The Carrizo Plain stretches 50 miles between the Temblor and Caliente Mountains, a grassy plain and drainage basin where the Chumash, Yokuts, and other indigenous peoples hunted and traded before settlers tried their hand at dryland agriculture. . There are some campsites, trails, and unpaved roads, but no services (like gas, water, food, and usually cell phones). According to the brochure, temperatures often exceed 100 degrees in summer and drop to zero degrees in winter. All roads except one, Soda Lake Road, off Highway 58, are unpaved, and even Soda Lake Road becomes a bumpy, unpaved road five miles south of the Goodwin Education Center, which has restrooms and picnic tables, plus books, gifts and displays.

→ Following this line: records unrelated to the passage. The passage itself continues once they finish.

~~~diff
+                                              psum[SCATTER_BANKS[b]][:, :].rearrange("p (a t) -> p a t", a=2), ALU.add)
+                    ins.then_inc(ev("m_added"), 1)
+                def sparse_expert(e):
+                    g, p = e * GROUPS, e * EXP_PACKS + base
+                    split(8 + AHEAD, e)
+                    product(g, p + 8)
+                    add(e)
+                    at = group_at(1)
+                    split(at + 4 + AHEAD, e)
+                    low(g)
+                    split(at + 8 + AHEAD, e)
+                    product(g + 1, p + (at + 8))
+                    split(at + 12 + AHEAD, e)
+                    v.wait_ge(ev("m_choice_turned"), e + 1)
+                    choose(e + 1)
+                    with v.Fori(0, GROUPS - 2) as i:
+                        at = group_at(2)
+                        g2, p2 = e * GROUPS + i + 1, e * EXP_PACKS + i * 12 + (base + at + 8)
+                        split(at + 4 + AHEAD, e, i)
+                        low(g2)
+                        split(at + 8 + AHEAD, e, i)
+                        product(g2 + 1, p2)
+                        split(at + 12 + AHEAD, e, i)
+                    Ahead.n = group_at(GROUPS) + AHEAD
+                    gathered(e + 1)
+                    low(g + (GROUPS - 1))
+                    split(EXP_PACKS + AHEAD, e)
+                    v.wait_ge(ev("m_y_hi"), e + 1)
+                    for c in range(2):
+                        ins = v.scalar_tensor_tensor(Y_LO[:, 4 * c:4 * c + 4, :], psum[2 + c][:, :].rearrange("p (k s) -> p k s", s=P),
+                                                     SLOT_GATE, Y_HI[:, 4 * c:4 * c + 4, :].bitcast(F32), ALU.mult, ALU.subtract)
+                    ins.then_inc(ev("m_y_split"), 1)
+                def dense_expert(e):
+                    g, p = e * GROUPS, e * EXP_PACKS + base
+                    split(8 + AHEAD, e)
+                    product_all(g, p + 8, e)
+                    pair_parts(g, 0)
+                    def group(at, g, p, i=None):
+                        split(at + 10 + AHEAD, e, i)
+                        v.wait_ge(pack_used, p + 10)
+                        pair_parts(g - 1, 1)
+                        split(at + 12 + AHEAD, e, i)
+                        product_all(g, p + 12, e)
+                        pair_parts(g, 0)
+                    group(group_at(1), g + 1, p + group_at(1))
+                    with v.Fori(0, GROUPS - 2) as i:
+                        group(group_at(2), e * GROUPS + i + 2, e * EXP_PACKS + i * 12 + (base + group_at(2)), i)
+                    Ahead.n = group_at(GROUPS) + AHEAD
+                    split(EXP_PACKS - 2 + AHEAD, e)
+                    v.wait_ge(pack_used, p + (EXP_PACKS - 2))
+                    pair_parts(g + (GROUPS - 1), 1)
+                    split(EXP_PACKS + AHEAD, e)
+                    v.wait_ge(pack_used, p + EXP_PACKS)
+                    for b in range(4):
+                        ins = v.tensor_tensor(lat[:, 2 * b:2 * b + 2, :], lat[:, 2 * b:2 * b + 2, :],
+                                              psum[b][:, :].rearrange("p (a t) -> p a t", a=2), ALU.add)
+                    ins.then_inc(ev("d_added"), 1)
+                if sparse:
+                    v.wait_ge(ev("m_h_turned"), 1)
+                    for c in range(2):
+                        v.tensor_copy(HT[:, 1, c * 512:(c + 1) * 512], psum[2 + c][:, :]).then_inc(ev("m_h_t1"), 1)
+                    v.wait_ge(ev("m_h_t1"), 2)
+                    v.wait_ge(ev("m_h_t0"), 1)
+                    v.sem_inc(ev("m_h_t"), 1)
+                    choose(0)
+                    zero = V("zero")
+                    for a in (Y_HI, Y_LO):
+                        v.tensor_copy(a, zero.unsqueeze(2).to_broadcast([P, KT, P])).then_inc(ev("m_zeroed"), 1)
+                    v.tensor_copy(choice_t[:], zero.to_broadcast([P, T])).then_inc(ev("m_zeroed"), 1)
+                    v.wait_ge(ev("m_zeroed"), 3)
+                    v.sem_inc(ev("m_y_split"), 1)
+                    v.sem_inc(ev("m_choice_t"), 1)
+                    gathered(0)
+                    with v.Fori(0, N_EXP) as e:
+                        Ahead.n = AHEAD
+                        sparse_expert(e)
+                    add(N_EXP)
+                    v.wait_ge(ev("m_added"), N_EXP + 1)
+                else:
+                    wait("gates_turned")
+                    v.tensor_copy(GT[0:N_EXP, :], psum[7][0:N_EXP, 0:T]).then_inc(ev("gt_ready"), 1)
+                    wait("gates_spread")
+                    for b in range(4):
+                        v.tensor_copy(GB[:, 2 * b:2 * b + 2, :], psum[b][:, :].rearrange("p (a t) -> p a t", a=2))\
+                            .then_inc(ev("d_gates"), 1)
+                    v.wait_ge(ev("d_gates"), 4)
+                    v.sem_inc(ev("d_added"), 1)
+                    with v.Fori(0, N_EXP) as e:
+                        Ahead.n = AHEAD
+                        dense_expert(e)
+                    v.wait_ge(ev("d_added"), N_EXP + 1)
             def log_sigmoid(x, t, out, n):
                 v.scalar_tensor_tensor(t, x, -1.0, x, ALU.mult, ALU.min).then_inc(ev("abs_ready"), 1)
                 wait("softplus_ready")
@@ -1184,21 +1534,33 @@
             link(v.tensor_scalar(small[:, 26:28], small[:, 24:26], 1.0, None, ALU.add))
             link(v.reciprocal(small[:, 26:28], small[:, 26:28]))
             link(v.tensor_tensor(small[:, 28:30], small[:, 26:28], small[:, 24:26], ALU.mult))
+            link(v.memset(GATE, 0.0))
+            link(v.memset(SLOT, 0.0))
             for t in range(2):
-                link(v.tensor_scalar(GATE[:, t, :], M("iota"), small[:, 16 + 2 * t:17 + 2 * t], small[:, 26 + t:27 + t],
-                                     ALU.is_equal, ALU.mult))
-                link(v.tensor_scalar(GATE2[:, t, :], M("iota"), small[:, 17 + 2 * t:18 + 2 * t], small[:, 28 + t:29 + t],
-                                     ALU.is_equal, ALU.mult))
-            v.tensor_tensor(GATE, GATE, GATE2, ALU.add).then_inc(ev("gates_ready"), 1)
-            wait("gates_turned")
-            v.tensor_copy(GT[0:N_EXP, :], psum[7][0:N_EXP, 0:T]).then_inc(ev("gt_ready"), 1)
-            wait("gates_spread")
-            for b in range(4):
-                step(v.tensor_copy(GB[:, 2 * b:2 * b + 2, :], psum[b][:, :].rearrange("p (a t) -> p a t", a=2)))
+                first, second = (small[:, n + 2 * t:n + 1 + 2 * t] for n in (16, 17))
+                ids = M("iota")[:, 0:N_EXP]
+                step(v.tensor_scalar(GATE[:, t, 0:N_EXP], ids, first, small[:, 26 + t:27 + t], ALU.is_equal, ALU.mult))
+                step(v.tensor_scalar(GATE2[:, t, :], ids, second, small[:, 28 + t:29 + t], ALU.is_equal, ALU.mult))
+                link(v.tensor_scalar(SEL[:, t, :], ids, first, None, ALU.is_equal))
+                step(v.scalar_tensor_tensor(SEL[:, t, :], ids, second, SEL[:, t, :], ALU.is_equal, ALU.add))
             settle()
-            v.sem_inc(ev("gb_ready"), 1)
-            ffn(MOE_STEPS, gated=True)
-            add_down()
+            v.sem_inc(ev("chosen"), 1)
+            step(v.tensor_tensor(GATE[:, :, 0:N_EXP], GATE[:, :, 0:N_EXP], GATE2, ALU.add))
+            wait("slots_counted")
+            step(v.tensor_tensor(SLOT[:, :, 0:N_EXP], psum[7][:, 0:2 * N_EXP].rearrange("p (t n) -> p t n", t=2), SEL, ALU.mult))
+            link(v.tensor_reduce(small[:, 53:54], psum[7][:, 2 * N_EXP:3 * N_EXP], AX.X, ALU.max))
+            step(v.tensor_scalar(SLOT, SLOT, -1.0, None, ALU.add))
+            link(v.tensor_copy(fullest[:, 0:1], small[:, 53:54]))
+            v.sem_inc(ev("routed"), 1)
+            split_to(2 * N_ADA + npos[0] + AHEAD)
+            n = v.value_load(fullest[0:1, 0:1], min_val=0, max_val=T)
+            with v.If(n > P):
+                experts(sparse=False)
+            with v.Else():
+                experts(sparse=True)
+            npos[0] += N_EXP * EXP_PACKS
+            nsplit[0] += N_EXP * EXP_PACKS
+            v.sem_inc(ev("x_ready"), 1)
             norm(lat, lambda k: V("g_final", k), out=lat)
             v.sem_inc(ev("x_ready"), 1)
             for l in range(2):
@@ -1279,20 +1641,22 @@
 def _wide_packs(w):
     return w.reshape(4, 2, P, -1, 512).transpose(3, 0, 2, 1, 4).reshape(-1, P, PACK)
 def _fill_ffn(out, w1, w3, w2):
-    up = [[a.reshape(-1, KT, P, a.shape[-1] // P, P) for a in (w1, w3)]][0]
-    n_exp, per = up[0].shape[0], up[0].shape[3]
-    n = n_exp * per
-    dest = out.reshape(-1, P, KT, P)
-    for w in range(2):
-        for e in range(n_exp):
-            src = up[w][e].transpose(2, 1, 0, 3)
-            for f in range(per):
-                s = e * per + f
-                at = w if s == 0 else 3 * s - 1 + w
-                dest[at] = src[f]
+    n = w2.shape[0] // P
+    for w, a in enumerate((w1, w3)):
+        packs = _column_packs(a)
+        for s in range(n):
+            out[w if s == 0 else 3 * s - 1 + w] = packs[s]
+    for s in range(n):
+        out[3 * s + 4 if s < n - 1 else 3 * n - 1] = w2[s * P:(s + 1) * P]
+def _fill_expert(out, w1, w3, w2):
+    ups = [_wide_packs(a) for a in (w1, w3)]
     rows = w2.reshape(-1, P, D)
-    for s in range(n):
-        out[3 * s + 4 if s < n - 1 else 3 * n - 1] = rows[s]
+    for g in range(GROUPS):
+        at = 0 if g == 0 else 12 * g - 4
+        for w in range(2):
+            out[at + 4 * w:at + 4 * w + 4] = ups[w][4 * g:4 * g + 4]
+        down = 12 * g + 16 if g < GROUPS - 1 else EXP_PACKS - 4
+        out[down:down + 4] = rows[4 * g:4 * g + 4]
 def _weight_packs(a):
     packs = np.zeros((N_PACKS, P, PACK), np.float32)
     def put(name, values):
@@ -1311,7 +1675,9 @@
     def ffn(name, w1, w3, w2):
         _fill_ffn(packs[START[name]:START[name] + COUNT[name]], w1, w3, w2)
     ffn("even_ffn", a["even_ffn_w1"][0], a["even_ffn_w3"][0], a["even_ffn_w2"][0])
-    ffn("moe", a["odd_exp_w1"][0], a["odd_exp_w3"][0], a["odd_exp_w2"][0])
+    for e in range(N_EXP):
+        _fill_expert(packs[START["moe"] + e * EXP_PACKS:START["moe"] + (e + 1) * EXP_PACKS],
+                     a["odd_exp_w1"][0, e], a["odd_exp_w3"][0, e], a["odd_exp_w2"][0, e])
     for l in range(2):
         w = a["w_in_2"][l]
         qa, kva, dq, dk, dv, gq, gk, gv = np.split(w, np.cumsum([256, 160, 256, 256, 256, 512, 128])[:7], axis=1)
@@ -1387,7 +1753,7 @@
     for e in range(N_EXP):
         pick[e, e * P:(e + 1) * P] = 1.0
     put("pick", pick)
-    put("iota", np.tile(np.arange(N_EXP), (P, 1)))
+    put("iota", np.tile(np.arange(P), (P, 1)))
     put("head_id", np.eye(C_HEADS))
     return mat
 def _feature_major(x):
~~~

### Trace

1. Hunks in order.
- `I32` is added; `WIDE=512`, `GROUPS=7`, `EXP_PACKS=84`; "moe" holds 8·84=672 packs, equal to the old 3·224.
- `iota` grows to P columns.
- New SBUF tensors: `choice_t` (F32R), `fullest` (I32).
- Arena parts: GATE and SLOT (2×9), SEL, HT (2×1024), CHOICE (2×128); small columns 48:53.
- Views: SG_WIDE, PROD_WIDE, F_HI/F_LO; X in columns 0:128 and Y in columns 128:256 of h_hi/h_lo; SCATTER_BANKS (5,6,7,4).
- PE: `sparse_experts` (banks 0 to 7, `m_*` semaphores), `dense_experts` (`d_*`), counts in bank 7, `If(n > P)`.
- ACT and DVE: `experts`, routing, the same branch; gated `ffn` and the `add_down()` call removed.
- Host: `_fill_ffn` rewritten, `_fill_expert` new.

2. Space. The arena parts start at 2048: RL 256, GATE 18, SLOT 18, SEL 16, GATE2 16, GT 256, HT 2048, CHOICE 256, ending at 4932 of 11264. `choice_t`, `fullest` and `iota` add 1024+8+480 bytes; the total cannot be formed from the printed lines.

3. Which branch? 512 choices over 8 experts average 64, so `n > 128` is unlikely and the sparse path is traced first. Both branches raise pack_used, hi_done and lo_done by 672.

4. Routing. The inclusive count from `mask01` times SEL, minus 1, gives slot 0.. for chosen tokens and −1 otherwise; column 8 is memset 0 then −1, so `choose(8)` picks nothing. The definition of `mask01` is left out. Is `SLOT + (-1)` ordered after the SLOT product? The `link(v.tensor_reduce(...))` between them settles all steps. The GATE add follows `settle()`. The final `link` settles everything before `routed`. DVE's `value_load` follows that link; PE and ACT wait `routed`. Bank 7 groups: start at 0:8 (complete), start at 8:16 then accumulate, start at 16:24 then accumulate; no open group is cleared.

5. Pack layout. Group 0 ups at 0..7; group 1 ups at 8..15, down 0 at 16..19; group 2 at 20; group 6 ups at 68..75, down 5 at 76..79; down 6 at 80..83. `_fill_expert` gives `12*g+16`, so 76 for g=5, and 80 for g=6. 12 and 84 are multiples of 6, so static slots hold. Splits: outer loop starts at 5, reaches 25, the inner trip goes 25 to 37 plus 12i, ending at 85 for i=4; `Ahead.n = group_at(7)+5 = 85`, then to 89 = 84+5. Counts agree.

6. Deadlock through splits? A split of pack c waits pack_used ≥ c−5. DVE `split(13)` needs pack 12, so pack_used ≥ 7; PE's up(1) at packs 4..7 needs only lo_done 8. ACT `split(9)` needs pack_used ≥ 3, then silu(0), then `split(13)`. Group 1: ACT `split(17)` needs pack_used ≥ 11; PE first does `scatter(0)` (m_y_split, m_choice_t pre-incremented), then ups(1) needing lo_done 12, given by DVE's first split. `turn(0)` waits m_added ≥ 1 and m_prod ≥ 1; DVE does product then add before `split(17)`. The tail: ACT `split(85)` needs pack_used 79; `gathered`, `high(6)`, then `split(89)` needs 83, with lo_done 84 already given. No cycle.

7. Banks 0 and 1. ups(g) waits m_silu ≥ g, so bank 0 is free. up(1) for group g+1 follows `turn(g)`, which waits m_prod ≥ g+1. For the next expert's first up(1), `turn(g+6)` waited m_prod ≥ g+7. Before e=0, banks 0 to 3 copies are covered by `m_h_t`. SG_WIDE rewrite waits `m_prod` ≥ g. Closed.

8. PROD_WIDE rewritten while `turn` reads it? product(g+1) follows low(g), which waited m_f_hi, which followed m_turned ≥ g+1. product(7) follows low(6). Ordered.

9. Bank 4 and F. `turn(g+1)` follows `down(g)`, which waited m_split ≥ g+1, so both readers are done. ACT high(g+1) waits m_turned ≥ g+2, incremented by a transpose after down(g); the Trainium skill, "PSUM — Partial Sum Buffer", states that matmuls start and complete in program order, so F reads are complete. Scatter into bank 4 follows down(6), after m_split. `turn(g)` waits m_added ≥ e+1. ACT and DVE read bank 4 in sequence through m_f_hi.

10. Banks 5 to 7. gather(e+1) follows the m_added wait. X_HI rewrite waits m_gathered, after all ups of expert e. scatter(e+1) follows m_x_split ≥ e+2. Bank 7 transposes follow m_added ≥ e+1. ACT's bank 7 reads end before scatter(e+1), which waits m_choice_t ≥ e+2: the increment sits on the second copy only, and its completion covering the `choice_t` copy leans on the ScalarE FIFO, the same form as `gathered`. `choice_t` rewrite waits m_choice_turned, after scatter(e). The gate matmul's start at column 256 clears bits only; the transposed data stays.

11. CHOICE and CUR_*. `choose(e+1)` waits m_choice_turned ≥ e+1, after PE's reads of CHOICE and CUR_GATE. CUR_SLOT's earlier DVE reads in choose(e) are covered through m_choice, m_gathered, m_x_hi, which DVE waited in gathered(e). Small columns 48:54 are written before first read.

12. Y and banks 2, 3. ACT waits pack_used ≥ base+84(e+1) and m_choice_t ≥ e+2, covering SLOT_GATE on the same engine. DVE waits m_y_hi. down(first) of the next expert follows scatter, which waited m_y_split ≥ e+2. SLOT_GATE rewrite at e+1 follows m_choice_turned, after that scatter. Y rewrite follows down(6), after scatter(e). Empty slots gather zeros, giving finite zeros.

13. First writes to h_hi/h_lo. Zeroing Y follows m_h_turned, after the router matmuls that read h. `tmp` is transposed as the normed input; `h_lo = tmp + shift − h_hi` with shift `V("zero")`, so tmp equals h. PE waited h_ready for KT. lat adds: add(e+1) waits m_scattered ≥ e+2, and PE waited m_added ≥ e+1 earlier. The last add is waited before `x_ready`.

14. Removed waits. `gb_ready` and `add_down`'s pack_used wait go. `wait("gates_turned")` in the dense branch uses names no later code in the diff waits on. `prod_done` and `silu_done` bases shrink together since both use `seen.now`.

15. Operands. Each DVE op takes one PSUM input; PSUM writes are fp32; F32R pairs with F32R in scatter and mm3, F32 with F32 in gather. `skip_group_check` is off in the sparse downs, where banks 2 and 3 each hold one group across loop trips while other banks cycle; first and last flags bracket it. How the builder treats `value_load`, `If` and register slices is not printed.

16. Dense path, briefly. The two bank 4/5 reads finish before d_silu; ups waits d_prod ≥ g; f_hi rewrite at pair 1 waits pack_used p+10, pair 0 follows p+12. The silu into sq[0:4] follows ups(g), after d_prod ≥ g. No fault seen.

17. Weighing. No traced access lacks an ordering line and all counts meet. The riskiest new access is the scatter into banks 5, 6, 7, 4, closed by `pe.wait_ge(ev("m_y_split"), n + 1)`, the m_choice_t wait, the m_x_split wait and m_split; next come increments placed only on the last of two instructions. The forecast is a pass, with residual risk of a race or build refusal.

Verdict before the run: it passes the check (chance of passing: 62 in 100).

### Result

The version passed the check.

In addition to bird watching, camping, hiking, and wildflower viewing, you can hike along the San Andreas Fault on the Wallace Creek Trail, stroll along a platform trail along Soda Lake, which becomes a “ dry salt-encrusted basin during the dry season,” according to See the brochure and study the pictographs left by native people at Painted Rock, which this time of year can only be visited with ranger guides on Saturdays (reservations required) .

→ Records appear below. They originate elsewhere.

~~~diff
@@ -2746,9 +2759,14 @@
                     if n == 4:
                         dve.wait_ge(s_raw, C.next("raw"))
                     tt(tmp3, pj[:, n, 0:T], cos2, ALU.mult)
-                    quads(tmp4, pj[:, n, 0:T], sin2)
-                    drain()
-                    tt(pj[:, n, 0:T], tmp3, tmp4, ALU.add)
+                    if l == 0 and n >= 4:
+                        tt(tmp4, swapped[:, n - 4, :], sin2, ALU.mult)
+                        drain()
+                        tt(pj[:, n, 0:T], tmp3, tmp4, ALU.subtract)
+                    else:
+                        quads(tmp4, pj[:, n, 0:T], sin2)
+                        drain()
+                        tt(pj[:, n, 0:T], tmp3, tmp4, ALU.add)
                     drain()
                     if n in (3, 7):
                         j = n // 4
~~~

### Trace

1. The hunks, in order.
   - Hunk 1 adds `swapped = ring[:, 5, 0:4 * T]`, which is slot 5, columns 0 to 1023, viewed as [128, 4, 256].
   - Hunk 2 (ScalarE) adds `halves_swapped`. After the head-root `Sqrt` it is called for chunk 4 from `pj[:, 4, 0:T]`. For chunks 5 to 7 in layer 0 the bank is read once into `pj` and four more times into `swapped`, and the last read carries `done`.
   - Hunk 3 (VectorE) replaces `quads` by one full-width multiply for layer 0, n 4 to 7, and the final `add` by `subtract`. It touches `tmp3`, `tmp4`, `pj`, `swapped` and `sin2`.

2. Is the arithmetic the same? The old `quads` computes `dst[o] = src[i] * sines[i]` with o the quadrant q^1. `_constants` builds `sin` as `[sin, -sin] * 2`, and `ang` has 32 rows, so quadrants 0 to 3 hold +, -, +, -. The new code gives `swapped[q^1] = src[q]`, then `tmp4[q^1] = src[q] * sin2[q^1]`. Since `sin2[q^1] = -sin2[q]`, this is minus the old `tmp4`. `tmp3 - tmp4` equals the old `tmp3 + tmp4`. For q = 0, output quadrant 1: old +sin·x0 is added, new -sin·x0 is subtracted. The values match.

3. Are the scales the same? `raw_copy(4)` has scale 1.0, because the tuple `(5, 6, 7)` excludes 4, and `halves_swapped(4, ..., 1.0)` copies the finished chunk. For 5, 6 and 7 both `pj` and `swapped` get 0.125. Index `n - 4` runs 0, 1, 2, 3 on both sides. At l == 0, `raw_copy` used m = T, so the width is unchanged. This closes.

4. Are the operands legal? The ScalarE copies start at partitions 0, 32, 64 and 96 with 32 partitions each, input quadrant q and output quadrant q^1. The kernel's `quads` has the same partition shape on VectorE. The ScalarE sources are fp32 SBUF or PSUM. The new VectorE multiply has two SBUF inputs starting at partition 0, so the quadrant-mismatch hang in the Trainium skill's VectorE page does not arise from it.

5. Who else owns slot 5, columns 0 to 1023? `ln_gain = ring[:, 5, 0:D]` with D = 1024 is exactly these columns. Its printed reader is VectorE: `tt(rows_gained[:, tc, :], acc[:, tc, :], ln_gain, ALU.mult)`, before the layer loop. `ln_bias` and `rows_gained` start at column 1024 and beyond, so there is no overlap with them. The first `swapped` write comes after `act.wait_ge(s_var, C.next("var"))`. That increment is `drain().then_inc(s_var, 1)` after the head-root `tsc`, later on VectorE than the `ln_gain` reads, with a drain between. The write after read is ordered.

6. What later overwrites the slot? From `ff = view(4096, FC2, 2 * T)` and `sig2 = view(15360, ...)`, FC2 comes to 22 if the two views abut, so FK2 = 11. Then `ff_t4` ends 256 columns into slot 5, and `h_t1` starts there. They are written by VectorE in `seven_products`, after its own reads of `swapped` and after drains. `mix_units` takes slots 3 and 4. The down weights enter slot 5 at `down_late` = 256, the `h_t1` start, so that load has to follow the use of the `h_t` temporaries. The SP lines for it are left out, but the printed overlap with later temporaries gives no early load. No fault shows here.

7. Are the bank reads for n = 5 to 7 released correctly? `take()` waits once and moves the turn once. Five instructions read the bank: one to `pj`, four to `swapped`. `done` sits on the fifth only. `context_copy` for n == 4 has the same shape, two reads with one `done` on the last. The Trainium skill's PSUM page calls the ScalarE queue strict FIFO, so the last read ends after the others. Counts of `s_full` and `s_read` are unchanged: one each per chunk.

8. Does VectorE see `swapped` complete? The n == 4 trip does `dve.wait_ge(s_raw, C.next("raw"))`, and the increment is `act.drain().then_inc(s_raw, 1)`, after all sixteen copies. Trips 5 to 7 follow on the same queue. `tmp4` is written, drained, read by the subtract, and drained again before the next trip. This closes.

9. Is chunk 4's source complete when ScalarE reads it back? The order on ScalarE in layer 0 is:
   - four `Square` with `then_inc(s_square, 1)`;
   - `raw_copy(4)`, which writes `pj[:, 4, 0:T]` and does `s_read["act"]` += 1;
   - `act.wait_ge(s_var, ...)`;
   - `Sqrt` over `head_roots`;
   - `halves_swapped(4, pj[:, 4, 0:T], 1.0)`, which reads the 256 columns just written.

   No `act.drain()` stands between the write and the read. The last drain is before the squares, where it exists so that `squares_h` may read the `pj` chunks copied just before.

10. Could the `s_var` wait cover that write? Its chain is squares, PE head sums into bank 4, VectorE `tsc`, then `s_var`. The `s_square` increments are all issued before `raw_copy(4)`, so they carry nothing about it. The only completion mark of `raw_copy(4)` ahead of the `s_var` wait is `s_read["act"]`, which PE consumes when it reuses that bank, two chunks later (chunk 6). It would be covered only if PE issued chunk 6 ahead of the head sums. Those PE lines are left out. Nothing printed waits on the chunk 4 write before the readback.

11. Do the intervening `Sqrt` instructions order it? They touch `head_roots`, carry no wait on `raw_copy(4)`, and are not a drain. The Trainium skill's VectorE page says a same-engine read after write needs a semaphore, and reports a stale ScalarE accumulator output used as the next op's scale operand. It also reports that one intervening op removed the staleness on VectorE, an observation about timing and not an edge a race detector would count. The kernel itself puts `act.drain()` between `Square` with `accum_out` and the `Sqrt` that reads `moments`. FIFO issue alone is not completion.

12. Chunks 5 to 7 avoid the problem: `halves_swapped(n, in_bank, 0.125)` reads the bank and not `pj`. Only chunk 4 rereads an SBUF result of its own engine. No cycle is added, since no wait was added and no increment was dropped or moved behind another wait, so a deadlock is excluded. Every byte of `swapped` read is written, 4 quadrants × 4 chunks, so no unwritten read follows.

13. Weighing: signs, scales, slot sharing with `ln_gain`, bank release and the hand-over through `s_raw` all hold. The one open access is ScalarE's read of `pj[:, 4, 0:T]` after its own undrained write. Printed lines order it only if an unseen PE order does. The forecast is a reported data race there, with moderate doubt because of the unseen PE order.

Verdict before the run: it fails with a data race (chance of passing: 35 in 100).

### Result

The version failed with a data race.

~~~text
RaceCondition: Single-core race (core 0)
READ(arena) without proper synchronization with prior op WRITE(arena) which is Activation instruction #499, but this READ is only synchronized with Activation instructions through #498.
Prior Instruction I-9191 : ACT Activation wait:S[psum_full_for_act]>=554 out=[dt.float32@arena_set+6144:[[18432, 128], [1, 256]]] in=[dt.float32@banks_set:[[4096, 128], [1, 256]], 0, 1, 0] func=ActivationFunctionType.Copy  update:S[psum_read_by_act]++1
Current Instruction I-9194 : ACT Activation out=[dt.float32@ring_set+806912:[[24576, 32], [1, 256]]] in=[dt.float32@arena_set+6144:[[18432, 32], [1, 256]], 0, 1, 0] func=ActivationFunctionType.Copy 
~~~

But on Sunday we couldn't do any of that because the muddy, unpaved roads were so impassable that even the cranes were getting stuck, according to the rangers. Every few minutes, someone would come downtown and ask the same question: Is it safe to continue driving south on Soda Lake Road once the pavement ends? And each time, the rangers patiently responded that they would definitely not recommend any of the unpaved roads for two-wheel drive cars, or even four-wheel drive SUVs, unless they had enough free space, nerves of steel and enough money. to pay for a tow truck.
The few who braved the back roads drove muscular vehicles that looked like they had been carelessly dipped in chocolate. While my friend and I were debating what to do, we talked to two people who had made the trip. They had a sort of hysterical look on their faces and emphatically told us not to try it, even though my Toyota Highlander SUV has four-wheel drive. “I can not believe us I made it,” said a wide-eyed woman in a large pickup truck halfway up the windshield with mud. “You never cross.”
A few brave souls were walking in the rain on the platform trail along Soda Lake, but the small parking area had so many ruts and mud puddles that we decided to avoid that too, so as not to get stuck. Instead, I sullenly drove back north to California 58, even though hate retreating and heading east. Our mood quickly improved along this spectacular, winding road through what looked like the green, tree-lined Shire from the Lord of the Rings.
After our beautiful drive south on 58, we turned west on California 33 near McKittrick, and within a few miles we entered a hellish landscape of swinging oil pumps and acres of power poles and wires between Derby Acres and Taft. Our destination was New Cuyama for a late lunch and early dinner at the Cuyama Buckhorn Restaurant on California 166, which runs along the western edge of the Carrizo Plain. I highly recommend this restaurant, which despite its small-town location has a sophisticated and upscale bar, wine list and menu (the smoked oyster mushroom tacos with tender blue corn tortillas, made in-house, are to die for. to die for), along with a remodeled hotel.
And when we finished, the clouds were parting, thankfully, because our final stretch took us west through the Los Padres National Forest on California 33, a scenic but winding road where previous rain had washed out several places, so we had We have to stop frequently to wait for a green light to travel in single lanes. The going was beautiful but slow and a little eerie as day turned into night.